Cardiac Transplantation

We undertook heterotopic cardiac allografting using BALB/c mice as donors and WT or Mef2c-/- C57BL/6 mice as recipients. On the day of engraftment, recipients were treated i.v. with CD154 mAb (Bio X Cell, clone MR-1, #BE0017-1, 200 µg) plus 5×106 donor splenocytes (DST) (24). Allograft survival was monitored by palpation of ventricular contractions and subsequently confirmed by histological evaluation.

ChIP Assays

Each ChIP was performed using 3×106 Tregs. After 15’ of fixation with 1% formaldehyde and 30 cycles of sonication (30 sec ON and 30 sec OFF, Bioruptor, Diagenode), the resulting chromatin was immunoprecipitated using Abs against H3K27ac (2µg, Abcam #ab4729), Mef2d (5 µg, BD, # 610774), Mef2c (5 µg) (25), and Hdac9 (5 µg) (23).
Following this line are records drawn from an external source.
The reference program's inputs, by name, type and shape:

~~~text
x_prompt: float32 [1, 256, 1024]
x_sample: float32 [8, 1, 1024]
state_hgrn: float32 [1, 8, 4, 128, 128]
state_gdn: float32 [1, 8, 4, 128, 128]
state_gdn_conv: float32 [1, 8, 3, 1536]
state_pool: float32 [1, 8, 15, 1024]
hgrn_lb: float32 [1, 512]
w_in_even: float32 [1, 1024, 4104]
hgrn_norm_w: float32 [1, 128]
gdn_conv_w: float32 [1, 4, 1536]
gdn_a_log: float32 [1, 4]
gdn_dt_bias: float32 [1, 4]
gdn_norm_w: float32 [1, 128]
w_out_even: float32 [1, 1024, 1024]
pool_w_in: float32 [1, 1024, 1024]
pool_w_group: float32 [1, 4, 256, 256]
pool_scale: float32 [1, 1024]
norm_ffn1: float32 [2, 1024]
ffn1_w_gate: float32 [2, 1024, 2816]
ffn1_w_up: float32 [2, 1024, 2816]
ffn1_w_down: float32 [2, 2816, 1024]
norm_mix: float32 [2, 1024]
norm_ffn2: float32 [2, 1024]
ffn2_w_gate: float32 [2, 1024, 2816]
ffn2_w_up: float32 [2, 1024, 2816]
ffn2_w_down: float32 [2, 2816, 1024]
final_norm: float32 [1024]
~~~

The immunoprecipitated DNA was purified and analyzed by qPCR (SYBR green, KAPA).

RNA-Seq and Real-Time qPCR

RNeasy kits (QIAGEN) were used to isolate mRNA. mRNA with a RIN>7 were used to prepare libraries and perform RNA-sequencing by Novogene (Sacramento, CA) on the Illumina Platform PE150. The edgeR package was used to identify the differentially expressed genes (p-value <0.05 and fold change >1.3). GSEA (26) was performed to interrogate datasets with defined genesets, as described (27). The expression levels of individual genes were verified by qPCR. For this purpose, RNA was reverse transcribed to cDNA (Applied Biosystems) and Taqman primers and probe sets were used to perform RT-qPCR. Data were normalized to endogenous 18s and relative expression was determined by the formula 2–ΔCT.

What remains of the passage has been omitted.